What this task involves »
Pull from the data below each line where the word "mult" occurs, and copy it.

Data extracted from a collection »
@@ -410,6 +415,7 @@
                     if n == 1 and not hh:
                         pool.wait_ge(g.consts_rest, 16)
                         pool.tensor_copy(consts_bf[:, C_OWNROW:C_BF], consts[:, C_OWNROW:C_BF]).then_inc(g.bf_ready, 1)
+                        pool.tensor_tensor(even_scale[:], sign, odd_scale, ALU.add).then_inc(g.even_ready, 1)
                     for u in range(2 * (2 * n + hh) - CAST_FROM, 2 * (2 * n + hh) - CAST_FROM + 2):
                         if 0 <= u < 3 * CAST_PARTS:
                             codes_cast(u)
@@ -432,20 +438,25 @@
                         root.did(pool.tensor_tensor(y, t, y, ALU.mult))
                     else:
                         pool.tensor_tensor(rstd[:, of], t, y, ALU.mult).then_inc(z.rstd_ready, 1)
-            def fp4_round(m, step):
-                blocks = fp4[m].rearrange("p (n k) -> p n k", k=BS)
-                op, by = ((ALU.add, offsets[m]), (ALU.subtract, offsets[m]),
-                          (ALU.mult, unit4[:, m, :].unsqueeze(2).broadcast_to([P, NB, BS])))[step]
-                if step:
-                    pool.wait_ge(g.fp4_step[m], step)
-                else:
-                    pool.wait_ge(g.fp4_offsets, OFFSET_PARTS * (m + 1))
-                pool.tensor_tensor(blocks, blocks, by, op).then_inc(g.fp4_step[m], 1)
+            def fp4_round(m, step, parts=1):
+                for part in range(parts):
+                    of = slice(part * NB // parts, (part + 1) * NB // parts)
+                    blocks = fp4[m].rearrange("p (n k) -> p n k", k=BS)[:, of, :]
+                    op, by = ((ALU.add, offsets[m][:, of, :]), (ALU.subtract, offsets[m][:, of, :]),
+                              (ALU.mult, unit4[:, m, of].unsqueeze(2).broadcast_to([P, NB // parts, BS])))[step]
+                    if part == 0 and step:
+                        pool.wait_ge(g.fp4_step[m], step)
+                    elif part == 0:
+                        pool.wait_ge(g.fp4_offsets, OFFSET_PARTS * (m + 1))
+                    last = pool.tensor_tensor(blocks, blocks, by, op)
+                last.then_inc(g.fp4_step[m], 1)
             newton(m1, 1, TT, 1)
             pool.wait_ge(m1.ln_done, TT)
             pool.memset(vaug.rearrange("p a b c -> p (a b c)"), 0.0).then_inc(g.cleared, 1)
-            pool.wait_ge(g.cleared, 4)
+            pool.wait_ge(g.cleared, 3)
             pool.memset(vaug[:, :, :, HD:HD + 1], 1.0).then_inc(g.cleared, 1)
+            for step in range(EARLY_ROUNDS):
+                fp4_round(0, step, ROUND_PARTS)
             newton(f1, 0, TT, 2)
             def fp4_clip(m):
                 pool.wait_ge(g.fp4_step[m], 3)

Task output »
                         root.did(pool.tensor_tensor(y, t, y, ALU.mult))
                         pool.tensor_tensor(rstd[:, of], t, y, ALU.mult).then_inc(z.rstd_ready, 1)
-                          (ALU.mult, unit4[:, m, :].unsqueeze(2).broadcast_to([P, NB, BS])))[step]
+                              (ALU.mult, unit4[:, m, of].unsqueeze(2).broadcast_to([P, NB // parts, BS])))[step]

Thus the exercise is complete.